Techaisle Blog
Digital transformation and customer intimacy in modern midmarket – 3rd pillar of DX
A Techaisle survey of nearly 900 midmarket firms in the US found that 41% of midmarket firms believe digital technologies impact every aspect of the business and are a core part of organizational strategy and more than one-third of midmarket businesses – 34% - believe that digital transformation is a key to customer intimacy. Executives are surrounded by examples of organizations that are using data – drawn from integrated internal systems, or from social media, or from far-flung sensors, or from third party services, or from a mix of all of these sources – to improve the key operating parameters of their businesses. Midmarket firms anticipate 21% improvement in upsell/cross-sell, 20% improvement in brand image and 19% improvement in customer satisfaction as outcomes of a successful DX strategy.
DX-enabled organizations generate more revenue from cross-sell/upsell; they have greater customer loyalty; they are able to open new markets and introduce new products and services faster and with better payback periods. And they do this through customer intimacy – by better understanding what their clients want and need, and by being agile in responding to these wants and needs. Techaisle research finds, in fact, that performance metrics that are tied to customer intimacy – improved upsell/cross-sell of products, improved brand image, and better customer satisfaction and retention – are the areas expected to improve the most as a result of digital transformation in the organization.
The constraints
Building customer intimacy is a little bit like making Baked Alaska: the promise is delicious, but the method is mysterious. With Baked Alaska, it’s the notion that ice cream can emerge from an oven unmelted. With customer intimacy, it’s the mystery of how to successfully aggregate data and integrate it with customer-facing activities.
Data integration is clearly a key impediment to customer intimacy. DX, which can be defined as “integrating digitalized processes to achieve enterprise-wide automation or modernizing current processes and infrastructure to achieve previously-unattainable outcomes, can be seen as the final step in a three-stage process. Step one is digitization – the conversion of manual/paper records, data or processes into a digital format. Step two is digitalization – using digital technologies to automate processes, and using the resulting digital information for better business outcomes. The allure of DX-driven customer intimacy is as enticing as the flame wreathing a Baked Alaska, but it requires that data from across the organization be transformed into useable digital formats, and that processes the aligned with the need to create digital pathways that clarify current performance levels and opportunities for improvement.

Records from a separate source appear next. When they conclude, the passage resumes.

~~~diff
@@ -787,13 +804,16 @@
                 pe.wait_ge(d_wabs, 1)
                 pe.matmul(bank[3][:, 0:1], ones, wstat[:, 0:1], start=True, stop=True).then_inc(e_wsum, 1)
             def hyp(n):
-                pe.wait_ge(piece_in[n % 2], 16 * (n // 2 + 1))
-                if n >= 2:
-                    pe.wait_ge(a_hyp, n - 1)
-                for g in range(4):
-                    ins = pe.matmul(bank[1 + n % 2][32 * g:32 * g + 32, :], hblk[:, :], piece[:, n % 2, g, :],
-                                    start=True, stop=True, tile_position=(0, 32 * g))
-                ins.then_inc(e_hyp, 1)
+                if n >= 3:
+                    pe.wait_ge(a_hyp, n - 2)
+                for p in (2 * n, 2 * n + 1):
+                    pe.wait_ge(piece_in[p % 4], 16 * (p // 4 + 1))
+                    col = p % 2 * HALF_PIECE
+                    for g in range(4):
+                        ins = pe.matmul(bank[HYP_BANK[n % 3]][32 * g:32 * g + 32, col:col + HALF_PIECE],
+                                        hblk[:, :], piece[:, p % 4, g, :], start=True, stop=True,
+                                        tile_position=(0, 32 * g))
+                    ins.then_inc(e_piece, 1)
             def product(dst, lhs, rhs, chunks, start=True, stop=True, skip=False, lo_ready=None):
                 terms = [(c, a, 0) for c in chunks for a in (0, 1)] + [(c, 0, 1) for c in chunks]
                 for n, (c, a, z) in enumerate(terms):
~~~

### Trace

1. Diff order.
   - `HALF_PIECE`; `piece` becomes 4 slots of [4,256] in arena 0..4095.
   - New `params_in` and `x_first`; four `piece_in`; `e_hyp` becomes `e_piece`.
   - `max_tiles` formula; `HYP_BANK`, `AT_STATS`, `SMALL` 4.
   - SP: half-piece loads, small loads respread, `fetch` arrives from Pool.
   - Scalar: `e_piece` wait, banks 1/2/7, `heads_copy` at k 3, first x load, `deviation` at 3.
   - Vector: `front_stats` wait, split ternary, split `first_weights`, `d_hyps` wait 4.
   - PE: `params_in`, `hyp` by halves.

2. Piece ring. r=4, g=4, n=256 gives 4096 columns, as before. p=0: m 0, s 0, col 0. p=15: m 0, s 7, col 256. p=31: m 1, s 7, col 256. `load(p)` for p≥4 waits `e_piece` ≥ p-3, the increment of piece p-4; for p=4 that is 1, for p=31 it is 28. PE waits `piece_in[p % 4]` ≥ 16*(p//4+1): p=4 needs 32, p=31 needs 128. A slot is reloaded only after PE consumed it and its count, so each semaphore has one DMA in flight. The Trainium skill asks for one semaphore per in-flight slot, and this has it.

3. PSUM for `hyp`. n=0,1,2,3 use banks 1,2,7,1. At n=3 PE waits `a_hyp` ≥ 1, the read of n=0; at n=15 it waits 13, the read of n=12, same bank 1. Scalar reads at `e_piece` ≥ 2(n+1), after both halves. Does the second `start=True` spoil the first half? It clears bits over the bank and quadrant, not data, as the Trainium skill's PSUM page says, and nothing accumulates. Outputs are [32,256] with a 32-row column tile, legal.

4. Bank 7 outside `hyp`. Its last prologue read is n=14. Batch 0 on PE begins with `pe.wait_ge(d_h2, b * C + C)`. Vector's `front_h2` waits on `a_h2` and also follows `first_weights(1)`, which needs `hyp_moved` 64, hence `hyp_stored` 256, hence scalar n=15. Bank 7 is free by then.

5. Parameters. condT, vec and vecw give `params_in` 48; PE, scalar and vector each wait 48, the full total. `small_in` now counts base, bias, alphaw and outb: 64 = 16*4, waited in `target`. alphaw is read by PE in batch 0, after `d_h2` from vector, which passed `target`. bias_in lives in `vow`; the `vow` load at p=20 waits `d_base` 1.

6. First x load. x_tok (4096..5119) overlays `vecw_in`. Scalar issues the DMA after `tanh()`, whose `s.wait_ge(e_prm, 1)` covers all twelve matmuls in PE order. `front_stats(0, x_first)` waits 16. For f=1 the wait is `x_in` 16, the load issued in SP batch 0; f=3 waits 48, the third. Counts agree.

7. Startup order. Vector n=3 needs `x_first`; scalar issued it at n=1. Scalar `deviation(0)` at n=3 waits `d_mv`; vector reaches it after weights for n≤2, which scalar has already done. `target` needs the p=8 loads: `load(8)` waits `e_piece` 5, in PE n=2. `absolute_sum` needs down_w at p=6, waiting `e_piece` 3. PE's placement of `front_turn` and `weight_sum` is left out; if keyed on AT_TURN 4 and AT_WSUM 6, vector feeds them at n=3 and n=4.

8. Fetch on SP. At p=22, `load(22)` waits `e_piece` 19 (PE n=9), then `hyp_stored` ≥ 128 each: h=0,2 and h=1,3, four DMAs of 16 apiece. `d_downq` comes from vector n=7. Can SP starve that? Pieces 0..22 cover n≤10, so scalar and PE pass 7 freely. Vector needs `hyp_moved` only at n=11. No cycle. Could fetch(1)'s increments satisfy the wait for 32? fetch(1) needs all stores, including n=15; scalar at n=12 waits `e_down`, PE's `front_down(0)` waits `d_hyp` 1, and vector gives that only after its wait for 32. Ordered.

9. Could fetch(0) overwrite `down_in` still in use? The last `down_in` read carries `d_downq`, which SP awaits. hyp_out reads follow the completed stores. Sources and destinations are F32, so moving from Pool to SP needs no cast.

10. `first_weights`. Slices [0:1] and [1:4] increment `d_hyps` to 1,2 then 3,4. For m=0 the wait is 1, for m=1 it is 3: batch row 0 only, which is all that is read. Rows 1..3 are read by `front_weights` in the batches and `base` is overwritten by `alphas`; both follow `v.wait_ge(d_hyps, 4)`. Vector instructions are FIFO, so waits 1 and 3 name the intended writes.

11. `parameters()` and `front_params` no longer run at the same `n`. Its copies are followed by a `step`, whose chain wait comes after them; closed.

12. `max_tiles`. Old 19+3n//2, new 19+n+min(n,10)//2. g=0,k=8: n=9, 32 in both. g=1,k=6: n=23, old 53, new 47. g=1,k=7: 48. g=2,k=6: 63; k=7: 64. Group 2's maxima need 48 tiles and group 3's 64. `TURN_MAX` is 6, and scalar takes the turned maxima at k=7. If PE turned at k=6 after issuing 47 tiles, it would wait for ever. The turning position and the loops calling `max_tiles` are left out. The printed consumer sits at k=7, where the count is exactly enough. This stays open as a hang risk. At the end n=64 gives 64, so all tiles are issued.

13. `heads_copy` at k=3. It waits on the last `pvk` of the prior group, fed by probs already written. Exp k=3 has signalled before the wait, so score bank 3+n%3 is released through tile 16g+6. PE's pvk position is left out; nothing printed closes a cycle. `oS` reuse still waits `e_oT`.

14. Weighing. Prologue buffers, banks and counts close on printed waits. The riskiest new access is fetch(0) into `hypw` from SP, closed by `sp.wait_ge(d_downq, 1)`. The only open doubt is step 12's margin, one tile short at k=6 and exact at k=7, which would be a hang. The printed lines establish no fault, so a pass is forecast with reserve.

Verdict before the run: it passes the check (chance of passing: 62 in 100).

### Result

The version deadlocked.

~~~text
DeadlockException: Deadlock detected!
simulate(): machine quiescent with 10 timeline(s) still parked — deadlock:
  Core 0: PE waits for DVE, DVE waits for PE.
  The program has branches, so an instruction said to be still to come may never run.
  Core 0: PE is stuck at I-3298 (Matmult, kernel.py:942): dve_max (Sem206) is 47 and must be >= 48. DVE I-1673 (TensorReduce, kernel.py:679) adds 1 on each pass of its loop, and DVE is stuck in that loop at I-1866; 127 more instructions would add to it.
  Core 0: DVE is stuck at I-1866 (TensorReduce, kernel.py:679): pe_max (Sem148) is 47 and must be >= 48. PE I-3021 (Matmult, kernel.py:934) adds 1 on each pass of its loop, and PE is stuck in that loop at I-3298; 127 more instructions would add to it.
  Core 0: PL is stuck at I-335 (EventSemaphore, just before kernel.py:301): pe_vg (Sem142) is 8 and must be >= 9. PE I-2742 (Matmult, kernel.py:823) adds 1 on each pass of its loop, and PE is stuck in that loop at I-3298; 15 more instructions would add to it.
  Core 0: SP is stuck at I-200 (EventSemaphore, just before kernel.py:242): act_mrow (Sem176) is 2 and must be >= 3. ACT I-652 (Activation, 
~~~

This kind of transformation is difficult to achieve in front-office functions: the data needed to support change is hard to collect and transform into useful insight, staff often act more on ‘feel’ than on fact, and customer expectations are affected by social media input, experiences with your organization and/or a competitor, or by a host of other inputs. Techaisle research has found that as a result, some of the functions that are most critical to customer intimacy are also the ones that are least ready for DX: fewer than 40% of midmarket firms consider marketing, customer support and (especially) sales to be “entirely” or “highly” digitized. Without achieving this first step, the longer journey to DX-driven customer intimacy is impossible to navigate.
Bridging the gap
Macy’s founder John Wanamaker famously observed that “half the money I spend on advertising is wasted; the trouble is I don’t know which half.” Contemporary research expands on this thought, with a Forbes magazine article proclaiming that “Wanamaker was wrong – the vast majority of advertising is wasted,” and an online B2B Marketing site rejoining that if Wanamaker was still with us today, “he would have his answers…he would be able to accurately and precisely measure” the ROI of customer-facing activity.
These answers aren’t simply a result of having technology within an organization. Customer intimacy results from an ability to link technology (and the data it collects, shares and enhances) with front-line functions. This in turn requires an understanding of both how to develop DX technical competencies and how to integrate them within the organization. Midmarket executives – and the IT management within these organizations – will look to trusted advisors for the approaches that link IT investments and business priorities to these objectives.
The journey from IT systems to customer intimacy isn’t a matter of magical alchemy that wreathes unlikely ingredients with an alluring halo. It is the end result of a roadmap that starts with digitizing data and processes, moves forward through connected systems that encourage and support fact-based customer-facing activity, and result in an organizational capacity to understand and respond to customer needs. Midmarket businesses understand the appeal of the outcome – and they need guidance from a channel that can define the recipe for DX-enable customer intimacy.
Senior executives in midmarket organizations care about digital transformation – and as a result, channel members can leverage their understanding of key Digital transformation objectives and roadmaps into long-term, sustainable relationships with senior decision makers.